ABOUT THIS TASK: Your reply should be one number: how many lines of the material contain the word "ACTIVATE".

DATA FOR REVIEW:
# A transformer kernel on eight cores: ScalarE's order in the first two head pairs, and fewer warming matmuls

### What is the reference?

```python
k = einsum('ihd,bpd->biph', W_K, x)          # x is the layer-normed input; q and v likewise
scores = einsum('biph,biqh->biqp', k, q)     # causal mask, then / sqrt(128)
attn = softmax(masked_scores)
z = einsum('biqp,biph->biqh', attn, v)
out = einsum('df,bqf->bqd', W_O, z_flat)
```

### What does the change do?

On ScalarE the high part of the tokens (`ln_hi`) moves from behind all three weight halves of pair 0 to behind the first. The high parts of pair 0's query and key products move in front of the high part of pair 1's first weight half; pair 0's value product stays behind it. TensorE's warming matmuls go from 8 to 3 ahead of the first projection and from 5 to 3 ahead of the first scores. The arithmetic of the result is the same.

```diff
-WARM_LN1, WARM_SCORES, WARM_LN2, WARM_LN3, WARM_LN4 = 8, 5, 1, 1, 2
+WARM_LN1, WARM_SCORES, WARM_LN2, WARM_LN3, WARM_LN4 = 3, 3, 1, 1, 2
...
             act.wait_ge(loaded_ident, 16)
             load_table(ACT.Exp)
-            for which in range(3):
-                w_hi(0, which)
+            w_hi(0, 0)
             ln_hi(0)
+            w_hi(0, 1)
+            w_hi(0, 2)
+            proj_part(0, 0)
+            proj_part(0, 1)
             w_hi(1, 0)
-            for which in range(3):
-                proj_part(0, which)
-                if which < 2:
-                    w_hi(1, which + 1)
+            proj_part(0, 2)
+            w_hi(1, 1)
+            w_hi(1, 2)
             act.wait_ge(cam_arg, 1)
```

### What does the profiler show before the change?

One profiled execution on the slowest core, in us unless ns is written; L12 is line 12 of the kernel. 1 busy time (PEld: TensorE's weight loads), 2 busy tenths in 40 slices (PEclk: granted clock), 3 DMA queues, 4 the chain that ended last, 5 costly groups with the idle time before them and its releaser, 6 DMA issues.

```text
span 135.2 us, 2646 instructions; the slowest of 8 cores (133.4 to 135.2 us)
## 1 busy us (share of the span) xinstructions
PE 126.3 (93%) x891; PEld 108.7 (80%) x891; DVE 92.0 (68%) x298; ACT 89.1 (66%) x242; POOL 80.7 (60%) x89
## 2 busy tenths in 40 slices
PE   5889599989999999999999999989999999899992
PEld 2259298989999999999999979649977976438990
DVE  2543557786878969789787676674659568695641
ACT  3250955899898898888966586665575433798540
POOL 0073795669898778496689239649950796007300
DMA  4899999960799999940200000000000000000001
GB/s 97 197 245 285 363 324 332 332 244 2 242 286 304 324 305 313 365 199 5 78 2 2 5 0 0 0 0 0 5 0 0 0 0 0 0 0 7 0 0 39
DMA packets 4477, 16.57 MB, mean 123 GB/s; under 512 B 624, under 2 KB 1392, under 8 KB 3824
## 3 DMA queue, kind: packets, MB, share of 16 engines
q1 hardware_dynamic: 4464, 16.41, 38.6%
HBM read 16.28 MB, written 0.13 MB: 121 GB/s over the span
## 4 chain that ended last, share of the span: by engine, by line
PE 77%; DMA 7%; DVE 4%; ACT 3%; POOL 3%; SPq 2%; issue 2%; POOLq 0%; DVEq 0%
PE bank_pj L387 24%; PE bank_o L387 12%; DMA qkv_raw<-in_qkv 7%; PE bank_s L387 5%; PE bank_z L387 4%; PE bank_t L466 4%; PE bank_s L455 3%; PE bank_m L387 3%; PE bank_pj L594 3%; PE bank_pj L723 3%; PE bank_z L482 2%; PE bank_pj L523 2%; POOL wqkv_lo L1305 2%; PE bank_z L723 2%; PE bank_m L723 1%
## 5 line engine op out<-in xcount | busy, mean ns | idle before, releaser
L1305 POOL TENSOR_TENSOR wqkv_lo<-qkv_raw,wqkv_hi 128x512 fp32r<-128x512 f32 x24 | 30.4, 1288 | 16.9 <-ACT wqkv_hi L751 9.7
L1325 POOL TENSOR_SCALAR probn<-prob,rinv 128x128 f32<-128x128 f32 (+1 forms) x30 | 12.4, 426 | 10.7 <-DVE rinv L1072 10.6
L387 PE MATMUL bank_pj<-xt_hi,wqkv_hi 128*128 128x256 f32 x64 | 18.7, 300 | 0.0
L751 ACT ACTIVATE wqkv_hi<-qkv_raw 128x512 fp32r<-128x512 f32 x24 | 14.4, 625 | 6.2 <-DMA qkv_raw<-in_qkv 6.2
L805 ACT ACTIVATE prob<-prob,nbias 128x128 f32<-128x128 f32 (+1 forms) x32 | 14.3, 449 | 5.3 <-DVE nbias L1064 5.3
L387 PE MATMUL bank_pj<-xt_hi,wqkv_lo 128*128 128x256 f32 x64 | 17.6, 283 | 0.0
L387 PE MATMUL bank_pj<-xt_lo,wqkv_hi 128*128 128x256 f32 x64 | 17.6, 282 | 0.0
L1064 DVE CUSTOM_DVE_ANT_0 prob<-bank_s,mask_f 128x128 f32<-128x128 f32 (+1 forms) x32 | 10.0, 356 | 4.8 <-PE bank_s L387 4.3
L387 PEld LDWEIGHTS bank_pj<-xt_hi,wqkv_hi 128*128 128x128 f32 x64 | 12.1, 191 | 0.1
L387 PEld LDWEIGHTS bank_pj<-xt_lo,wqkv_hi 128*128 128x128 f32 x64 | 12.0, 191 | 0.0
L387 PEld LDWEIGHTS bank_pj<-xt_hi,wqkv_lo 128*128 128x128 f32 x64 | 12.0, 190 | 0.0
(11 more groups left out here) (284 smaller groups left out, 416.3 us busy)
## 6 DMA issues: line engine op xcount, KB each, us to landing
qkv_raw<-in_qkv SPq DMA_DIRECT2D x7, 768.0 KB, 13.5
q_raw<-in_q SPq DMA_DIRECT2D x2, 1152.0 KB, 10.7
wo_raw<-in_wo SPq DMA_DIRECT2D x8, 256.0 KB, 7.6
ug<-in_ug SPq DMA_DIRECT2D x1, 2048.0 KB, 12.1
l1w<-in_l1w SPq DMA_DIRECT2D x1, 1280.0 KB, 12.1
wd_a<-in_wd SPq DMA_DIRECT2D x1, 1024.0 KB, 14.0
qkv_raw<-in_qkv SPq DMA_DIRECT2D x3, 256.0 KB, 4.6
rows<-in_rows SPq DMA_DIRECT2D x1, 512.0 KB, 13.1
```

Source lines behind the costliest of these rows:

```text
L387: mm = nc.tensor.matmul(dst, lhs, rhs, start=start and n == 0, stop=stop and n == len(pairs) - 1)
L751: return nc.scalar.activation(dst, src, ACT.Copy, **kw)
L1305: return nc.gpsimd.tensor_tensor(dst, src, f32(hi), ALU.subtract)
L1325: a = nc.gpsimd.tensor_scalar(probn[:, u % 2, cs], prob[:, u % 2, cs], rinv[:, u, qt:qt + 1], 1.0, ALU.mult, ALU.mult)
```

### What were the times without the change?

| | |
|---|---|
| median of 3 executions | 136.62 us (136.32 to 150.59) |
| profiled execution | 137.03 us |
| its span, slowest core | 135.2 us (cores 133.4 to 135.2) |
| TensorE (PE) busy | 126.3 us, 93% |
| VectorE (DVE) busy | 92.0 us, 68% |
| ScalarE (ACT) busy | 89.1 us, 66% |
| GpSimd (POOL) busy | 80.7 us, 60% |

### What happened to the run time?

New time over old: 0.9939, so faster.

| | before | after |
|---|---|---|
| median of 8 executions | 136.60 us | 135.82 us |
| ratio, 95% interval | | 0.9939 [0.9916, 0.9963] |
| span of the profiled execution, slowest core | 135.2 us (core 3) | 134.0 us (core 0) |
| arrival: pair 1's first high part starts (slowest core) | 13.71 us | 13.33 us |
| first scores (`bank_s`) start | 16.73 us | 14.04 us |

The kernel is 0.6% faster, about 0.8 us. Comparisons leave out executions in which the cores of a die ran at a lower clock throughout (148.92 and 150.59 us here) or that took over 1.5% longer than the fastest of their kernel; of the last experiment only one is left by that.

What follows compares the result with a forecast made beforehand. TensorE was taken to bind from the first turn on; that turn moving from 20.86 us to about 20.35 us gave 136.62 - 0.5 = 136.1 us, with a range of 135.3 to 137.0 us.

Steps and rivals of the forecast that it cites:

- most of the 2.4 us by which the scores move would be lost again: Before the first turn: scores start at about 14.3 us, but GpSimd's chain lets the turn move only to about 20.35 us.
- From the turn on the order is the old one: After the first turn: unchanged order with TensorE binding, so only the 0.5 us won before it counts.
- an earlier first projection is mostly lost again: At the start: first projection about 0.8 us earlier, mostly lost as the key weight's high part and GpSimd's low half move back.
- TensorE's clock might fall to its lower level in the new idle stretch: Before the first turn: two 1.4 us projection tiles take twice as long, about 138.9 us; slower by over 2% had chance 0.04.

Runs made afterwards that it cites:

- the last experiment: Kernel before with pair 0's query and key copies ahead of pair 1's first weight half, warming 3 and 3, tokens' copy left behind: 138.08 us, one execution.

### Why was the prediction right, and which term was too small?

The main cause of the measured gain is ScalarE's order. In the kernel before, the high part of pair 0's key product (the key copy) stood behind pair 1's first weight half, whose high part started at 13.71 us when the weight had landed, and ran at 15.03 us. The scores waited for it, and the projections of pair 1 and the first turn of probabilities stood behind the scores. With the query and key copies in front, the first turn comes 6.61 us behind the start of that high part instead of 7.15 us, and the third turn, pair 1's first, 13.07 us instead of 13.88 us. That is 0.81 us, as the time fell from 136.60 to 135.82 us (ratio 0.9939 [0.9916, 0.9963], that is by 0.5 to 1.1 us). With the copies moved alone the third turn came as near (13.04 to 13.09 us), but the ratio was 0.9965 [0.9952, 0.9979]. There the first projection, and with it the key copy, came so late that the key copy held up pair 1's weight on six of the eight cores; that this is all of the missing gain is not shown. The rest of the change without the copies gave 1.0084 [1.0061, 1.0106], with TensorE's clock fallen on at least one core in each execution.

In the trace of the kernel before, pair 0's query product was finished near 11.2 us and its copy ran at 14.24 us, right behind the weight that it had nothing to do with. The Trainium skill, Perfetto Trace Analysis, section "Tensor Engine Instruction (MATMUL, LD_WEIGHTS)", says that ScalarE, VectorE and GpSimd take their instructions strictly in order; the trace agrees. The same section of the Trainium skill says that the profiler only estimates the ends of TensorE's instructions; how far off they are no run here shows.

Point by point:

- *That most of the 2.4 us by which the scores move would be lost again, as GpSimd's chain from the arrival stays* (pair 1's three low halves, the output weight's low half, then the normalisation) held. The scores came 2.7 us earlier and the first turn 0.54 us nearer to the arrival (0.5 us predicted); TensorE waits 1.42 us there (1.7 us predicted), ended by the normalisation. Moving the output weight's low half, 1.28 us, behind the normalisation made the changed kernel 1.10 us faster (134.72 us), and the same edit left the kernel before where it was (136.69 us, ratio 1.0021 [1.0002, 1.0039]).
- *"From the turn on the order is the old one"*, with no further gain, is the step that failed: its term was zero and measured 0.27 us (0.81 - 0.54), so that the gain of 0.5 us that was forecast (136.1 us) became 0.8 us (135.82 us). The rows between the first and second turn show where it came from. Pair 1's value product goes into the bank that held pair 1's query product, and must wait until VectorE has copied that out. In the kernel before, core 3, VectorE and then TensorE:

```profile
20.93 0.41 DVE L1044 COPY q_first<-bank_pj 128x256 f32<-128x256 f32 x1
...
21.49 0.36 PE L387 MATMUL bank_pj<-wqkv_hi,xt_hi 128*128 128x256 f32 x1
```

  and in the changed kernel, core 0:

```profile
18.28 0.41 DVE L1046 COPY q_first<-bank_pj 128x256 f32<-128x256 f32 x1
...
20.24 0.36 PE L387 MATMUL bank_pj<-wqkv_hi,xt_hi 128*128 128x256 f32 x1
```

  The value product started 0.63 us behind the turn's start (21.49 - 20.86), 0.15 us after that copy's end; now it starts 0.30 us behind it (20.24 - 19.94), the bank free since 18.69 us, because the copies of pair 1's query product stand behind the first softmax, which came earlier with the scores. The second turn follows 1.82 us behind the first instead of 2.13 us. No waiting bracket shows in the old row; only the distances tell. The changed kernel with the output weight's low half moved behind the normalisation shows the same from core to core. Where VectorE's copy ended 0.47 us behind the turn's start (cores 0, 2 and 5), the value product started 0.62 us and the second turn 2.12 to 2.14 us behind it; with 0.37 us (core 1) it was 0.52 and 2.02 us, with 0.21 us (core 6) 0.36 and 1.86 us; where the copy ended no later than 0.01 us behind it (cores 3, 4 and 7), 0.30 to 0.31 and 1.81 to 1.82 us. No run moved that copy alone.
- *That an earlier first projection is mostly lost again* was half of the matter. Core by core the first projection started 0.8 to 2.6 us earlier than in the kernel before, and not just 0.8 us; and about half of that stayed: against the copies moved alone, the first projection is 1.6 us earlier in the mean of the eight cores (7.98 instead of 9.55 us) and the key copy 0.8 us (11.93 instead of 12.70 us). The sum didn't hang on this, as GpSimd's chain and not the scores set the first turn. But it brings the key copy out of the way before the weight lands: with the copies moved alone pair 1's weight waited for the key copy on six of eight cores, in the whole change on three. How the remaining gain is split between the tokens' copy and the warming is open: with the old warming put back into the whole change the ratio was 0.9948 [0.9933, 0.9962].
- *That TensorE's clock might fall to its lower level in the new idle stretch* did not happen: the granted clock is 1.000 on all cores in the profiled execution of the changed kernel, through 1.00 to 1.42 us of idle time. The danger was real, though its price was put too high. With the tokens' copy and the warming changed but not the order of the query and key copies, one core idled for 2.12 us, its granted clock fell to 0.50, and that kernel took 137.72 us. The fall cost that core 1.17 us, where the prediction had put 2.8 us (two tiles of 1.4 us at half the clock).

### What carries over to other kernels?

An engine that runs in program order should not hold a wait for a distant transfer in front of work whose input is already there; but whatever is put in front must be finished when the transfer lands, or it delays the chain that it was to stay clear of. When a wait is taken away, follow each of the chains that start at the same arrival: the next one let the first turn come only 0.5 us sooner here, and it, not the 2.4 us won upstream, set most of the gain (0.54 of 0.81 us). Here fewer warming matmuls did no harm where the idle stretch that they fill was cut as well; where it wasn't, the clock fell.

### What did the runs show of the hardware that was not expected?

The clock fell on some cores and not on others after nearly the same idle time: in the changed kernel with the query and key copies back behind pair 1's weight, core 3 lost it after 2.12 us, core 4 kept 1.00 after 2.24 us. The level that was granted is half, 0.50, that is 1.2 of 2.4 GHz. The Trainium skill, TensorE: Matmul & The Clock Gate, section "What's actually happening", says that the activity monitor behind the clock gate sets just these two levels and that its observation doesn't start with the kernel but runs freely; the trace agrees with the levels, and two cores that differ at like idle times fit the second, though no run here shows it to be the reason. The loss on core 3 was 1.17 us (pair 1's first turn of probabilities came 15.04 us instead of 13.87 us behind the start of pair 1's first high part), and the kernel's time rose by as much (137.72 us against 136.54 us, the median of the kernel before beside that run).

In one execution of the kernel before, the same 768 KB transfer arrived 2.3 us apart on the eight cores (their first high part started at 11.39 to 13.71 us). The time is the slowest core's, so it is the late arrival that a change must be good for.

FINISHED EXERCISE: 2